= A Work of Art =

1956 short story by James Blish

"A Work of Art" is a science fiction short story by American writer James Blish. It was first published in the July 1956 issue of Science Fiction Stories with the title "Art Work". It has often been anthologized, appearing in The Worlds of Science Fiction, The Stars Around Us and The Golden Age of Science Fiction, among others.

==Plot==

In the year 2161, a new medical specialty has been developed, known as "Mind Sculpting." Human personalities from history are re-created and placed into voluntarily donated physical bodies. Two mind sculptors, Drs. Kris and Seirds, re-create the mind of Richard Strauss and place it in a body. After animation, the "new" Dr Strauss is encouraged to re-commence his life as a composer of music, which he does.

After some difficulty adjusting to the current techniques and theories of musical composition, which are based largely on random choices on a composition machine, Strauss searches for subjects to inspire him and composes several songs. He then comes across a play by Christopher Fry, Venus Observed, which he realises is an ideal subject for his music.

Working to a tight deadline, he completes the opera and conducts its premiere.

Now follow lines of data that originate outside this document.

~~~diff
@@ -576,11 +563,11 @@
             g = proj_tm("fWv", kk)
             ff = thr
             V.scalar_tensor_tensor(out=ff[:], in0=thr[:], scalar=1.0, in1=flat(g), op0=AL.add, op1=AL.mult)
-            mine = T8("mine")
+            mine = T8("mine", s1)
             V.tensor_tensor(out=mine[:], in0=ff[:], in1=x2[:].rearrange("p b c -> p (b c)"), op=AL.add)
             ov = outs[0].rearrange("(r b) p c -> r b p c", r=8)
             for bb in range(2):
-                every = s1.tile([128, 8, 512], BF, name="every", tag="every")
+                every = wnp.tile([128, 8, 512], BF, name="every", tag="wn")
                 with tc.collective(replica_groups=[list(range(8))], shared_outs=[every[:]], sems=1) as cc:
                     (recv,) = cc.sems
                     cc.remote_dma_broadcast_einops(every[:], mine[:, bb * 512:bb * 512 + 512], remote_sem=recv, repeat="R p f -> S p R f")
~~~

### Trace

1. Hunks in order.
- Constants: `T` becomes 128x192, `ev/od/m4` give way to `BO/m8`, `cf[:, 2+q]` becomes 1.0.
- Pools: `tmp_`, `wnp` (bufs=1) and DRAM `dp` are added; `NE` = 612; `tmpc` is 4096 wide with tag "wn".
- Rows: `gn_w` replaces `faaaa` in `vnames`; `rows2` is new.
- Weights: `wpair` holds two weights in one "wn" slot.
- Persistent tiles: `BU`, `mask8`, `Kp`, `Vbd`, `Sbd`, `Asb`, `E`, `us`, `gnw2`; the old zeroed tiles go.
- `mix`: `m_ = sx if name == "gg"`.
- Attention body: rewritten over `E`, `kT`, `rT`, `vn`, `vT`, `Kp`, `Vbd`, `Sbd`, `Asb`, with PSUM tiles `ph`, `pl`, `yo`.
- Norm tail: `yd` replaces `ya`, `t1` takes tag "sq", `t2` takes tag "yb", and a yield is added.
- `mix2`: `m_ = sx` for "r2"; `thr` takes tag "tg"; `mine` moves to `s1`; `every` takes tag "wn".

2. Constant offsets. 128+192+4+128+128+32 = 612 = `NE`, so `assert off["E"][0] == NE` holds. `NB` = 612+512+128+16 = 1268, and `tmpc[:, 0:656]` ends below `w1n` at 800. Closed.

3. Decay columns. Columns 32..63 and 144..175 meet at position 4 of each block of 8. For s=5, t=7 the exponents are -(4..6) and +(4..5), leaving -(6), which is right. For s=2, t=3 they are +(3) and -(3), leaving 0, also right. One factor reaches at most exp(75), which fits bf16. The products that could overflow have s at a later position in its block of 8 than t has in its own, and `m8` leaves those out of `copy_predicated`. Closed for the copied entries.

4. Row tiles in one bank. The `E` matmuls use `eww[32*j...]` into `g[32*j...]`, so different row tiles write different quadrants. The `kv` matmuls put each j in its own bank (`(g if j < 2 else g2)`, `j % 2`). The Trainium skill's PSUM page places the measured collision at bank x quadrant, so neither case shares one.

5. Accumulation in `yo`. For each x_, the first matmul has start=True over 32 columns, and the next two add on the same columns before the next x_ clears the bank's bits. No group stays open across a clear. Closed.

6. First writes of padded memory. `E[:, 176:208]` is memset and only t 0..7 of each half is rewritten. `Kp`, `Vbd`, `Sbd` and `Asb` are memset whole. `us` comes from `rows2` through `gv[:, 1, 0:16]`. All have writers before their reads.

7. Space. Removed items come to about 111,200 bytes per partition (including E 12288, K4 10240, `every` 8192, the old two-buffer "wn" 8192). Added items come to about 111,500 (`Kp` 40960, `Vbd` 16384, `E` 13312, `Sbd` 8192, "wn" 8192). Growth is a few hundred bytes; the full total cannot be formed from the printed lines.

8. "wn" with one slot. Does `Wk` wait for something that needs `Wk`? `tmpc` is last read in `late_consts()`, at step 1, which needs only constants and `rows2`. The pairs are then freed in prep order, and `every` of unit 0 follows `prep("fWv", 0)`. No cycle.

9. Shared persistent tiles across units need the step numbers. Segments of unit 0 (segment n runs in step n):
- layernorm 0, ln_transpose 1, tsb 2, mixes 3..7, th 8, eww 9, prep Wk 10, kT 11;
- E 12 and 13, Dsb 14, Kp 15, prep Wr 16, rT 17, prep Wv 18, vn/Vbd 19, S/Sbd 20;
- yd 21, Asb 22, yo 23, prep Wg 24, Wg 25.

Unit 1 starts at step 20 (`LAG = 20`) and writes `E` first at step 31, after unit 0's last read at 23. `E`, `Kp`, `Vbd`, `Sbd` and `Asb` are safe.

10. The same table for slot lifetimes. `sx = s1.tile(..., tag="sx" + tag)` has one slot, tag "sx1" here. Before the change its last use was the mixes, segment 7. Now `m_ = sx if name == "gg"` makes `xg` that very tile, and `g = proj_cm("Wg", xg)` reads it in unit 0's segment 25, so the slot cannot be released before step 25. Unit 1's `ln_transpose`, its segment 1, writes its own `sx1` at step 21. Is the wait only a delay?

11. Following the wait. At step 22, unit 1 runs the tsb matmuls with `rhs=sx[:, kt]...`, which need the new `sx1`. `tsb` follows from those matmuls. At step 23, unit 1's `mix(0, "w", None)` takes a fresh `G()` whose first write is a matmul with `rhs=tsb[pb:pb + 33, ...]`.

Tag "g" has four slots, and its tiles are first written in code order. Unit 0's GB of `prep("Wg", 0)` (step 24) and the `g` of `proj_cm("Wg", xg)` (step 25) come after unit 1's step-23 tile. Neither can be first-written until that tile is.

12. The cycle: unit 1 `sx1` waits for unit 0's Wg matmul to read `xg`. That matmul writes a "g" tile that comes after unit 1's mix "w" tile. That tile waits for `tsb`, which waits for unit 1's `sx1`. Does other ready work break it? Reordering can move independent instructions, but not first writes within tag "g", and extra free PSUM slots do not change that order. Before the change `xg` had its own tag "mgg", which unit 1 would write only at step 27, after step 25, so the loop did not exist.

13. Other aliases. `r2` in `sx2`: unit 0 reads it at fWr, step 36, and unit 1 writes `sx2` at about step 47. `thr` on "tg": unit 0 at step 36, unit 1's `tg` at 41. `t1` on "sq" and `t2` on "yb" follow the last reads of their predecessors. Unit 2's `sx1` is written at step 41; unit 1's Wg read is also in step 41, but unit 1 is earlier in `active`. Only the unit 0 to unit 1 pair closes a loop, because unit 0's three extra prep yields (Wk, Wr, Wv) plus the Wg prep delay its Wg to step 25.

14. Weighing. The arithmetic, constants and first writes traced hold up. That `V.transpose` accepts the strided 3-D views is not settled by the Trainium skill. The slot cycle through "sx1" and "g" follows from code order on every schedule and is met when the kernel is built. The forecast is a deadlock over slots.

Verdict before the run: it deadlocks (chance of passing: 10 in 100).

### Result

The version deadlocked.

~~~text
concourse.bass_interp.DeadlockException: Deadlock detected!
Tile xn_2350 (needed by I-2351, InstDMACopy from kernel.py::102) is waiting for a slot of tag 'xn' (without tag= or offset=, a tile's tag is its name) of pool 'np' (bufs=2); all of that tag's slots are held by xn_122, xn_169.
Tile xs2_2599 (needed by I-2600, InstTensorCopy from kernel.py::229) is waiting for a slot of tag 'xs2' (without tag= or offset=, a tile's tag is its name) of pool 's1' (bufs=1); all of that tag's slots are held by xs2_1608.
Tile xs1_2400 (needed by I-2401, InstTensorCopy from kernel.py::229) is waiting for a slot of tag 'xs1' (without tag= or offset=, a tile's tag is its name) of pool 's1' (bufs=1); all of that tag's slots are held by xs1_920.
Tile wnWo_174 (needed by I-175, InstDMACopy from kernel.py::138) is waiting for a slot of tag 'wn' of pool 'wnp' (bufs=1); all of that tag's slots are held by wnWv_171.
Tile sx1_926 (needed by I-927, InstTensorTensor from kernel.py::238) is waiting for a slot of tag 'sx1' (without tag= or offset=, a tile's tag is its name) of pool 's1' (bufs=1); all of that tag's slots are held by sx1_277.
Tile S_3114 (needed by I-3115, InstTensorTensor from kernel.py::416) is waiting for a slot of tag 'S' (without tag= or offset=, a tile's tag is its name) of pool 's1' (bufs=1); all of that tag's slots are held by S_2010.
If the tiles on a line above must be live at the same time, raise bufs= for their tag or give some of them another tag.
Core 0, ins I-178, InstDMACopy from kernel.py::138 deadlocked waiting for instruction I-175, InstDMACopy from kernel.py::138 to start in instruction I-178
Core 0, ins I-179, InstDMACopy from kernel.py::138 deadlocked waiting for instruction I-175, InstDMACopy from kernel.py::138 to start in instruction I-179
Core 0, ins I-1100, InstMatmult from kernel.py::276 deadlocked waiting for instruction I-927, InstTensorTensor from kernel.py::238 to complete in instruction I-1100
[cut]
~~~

But during the performance, he begins to suspect that something isn't quite right, and finally realises that he's used all the same musical language many times before and that he has nothing left to say musically.

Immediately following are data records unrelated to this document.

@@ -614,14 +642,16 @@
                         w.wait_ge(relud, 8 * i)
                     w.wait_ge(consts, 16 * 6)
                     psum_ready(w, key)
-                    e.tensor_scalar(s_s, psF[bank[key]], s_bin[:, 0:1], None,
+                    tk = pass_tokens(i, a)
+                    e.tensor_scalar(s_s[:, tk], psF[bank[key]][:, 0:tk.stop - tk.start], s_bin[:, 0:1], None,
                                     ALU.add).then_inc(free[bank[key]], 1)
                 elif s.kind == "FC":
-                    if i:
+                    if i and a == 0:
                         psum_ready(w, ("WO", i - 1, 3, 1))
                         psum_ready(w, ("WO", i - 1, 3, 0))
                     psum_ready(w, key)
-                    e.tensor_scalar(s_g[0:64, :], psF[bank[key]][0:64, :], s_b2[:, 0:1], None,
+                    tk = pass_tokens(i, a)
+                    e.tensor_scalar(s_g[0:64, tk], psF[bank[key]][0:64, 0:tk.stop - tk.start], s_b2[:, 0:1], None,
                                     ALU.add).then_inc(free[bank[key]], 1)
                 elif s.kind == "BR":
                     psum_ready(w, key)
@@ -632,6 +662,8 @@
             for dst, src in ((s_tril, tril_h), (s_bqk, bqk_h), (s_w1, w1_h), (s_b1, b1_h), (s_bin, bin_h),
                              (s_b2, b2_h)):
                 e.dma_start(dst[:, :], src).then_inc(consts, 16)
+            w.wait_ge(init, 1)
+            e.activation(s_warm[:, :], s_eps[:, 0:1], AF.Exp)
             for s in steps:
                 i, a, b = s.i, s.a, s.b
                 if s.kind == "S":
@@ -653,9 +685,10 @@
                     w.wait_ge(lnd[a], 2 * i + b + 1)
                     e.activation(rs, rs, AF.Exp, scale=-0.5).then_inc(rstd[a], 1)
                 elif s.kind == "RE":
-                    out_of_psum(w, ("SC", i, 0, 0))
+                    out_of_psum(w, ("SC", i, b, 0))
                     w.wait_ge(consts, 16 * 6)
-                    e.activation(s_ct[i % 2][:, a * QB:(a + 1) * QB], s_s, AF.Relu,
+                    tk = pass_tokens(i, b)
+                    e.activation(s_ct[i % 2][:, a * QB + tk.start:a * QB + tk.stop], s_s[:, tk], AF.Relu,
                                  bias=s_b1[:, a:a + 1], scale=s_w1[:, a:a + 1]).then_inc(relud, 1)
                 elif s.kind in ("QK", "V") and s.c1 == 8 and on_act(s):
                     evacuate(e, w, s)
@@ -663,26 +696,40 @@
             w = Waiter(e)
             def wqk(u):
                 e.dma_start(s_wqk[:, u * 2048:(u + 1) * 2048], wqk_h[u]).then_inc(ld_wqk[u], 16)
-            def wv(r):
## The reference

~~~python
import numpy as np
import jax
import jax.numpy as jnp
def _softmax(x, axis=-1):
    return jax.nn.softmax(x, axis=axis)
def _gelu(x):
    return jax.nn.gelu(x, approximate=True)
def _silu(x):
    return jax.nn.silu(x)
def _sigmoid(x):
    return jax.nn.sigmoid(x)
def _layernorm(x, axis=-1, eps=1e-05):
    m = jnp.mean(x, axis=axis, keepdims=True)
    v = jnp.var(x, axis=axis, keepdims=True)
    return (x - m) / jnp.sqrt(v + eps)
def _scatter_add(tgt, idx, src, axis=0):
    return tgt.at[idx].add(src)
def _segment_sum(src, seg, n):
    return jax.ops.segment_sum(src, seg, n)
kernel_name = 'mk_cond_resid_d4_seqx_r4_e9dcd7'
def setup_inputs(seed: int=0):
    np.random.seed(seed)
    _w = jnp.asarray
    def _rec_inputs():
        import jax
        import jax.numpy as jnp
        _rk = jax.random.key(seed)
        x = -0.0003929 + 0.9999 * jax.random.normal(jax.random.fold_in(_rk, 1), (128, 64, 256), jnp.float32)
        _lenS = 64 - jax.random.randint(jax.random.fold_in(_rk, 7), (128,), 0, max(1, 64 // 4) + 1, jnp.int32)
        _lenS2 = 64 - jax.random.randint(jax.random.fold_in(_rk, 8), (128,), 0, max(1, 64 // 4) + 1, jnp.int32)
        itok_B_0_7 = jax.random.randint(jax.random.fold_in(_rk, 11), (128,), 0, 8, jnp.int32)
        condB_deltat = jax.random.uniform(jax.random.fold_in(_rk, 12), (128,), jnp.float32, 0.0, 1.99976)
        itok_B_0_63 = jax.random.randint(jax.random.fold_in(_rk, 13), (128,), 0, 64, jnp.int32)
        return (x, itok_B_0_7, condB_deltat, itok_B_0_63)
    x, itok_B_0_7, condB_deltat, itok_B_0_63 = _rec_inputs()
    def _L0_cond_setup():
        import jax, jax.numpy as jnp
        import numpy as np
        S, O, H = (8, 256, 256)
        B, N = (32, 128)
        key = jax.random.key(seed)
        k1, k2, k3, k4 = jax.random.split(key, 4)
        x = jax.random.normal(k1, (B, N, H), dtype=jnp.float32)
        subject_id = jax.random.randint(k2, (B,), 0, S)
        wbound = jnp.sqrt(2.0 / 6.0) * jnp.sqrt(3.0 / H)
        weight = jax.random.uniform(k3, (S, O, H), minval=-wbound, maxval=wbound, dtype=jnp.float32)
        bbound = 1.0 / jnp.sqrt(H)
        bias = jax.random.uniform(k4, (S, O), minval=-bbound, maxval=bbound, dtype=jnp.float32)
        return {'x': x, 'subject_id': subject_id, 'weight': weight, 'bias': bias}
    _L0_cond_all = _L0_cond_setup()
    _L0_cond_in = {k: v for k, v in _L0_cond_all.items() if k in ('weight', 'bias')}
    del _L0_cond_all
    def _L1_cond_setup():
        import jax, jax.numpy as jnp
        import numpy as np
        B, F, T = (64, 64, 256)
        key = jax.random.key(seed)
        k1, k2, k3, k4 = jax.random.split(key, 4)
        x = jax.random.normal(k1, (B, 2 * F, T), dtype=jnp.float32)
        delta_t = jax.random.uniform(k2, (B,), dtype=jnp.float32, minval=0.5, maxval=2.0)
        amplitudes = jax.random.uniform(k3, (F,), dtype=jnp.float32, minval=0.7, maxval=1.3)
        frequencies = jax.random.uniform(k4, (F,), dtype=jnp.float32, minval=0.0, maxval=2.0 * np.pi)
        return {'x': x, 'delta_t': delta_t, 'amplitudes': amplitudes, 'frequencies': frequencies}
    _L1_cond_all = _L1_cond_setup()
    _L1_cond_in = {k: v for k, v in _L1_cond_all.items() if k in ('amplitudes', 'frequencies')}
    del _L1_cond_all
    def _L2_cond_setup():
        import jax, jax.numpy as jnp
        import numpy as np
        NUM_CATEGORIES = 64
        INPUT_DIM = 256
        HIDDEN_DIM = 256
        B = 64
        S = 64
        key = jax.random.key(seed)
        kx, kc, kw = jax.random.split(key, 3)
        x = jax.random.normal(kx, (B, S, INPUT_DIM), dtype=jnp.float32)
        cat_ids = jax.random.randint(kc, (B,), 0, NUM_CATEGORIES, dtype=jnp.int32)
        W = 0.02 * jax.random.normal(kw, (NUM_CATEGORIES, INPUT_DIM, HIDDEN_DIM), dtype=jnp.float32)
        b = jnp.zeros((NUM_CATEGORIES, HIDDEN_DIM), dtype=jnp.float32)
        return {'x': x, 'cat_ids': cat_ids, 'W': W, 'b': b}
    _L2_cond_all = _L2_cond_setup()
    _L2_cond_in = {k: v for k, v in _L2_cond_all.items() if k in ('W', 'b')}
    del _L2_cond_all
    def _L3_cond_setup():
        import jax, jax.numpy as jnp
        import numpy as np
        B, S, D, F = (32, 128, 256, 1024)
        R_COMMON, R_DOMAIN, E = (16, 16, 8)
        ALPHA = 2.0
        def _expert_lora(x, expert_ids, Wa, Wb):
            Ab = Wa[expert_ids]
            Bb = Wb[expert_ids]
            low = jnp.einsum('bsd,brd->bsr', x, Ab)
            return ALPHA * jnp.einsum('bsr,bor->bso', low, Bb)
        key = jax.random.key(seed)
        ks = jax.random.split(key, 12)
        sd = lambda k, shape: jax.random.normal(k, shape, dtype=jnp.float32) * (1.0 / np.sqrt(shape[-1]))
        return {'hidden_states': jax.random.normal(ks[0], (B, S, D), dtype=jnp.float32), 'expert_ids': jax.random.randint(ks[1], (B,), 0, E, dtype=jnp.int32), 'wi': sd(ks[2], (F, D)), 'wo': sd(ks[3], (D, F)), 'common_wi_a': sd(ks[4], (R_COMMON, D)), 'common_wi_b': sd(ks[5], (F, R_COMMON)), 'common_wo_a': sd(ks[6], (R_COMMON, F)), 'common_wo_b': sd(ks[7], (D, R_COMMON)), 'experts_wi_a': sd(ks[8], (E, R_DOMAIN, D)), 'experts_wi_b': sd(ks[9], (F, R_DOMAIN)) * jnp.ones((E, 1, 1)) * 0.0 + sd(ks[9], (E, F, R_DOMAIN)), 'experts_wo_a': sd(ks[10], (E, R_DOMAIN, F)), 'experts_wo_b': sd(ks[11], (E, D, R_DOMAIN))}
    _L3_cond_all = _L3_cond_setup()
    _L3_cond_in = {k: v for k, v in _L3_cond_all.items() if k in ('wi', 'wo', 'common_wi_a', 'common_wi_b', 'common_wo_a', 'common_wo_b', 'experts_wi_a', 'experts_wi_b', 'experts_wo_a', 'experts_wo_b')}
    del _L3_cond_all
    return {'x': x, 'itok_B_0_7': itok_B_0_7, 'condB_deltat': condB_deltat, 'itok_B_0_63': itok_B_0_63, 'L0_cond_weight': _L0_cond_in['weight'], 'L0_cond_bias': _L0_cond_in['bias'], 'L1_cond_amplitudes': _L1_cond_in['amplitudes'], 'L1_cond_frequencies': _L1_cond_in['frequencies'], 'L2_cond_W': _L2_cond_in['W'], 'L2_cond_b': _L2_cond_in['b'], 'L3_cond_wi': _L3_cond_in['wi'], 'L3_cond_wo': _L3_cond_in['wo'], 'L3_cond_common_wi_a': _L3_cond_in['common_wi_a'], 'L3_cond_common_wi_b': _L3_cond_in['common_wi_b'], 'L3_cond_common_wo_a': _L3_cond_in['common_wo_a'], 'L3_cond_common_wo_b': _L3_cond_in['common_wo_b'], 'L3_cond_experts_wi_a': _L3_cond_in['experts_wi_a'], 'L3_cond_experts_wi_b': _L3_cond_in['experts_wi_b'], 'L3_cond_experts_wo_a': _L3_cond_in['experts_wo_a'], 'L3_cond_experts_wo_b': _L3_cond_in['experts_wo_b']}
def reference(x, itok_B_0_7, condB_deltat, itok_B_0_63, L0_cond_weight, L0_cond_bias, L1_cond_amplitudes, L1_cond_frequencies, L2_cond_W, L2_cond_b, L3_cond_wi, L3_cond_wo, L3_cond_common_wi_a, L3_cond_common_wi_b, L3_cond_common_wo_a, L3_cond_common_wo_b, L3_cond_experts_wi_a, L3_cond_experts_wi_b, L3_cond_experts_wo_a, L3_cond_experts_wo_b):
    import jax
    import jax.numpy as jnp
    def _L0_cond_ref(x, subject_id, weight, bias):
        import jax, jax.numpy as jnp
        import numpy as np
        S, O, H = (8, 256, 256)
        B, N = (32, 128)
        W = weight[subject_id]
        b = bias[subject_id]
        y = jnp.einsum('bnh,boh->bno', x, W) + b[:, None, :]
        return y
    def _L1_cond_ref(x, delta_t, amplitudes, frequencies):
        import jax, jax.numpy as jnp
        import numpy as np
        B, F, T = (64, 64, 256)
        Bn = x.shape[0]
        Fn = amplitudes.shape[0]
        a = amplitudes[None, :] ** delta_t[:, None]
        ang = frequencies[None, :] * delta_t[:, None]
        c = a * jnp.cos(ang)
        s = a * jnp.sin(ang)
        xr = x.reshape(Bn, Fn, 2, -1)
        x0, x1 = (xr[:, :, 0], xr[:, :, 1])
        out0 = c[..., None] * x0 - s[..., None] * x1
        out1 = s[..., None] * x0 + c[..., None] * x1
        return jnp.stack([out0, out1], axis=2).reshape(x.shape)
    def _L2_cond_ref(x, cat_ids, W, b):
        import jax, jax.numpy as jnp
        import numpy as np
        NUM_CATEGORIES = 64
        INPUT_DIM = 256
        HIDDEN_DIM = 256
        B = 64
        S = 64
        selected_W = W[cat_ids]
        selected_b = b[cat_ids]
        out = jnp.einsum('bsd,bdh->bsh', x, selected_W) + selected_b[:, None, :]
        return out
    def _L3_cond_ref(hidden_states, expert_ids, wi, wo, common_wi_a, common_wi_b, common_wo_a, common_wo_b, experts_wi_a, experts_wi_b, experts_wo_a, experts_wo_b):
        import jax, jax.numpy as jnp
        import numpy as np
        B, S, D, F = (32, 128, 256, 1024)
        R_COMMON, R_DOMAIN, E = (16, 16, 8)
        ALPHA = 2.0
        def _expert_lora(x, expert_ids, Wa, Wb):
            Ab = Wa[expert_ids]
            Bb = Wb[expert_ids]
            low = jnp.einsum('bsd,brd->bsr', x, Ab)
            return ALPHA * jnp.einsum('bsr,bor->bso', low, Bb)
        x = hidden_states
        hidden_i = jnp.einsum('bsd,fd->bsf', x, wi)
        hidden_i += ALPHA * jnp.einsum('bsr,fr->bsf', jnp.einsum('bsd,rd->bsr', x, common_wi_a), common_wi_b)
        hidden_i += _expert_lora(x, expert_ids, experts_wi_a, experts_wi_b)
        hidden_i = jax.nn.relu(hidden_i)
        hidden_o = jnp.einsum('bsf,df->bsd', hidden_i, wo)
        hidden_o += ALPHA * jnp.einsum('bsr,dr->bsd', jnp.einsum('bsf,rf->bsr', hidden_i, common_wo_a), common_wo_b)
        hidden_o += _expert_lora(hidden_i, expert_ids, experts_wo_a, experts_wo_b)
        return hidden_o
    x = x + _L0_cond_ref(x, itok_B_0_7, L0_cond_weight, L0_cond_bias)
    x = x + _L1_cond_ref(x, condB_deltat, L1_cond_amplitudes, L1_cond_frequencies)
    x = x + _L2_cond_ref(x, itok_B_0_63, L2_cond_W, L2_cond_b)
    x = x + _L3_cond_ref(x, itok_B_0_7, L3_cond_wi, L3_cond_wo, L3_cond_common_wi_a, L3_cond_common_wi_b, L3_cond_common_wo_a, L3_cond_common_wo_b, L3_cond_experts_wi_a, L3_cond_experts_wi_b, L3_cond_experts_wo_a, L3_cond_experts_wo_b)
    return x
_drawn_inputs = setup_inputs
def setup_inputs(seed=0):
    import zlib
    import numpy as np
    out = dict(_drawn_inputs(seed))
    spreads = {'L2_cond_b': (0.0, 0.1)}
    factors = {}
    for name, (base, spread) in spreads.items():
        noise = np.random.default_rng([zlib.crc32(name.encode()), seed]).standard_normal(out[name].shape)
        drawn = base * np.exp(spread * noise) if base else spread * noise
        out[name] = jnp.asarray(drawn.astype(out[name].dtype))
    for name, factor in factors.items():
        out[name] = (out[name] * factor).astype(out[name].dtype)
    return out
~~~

The applause, when it comes, is not for him, but for the mind sculptors, and Strauss realises that it was all an experiment. Before the sculptors pronounce the formulation that will destroy the re-created mind and restore the mind of the donor – a man completely devoid of musical ability – he feels the satisfaction that the sculptors will never know that the music lacked any spark of genius: "the 'Strauss' [they] had created was as empty of genius as a hollow gourd." His final regret is that he will not now be able to set to music Personae, a poem by Ezra Pound appropriate to the occasion that he had just discovered.

==Commentary==
In The Worlds of Science Fiction, James Blish writes:

Ostensibly this is a story about the future of serious music, but actually it proposes no novelties in that field. Its real subject is the creative process itself ... The story adopts a radical scientific assumption in order to make a philosophical and emotional point that could have been made in no other way.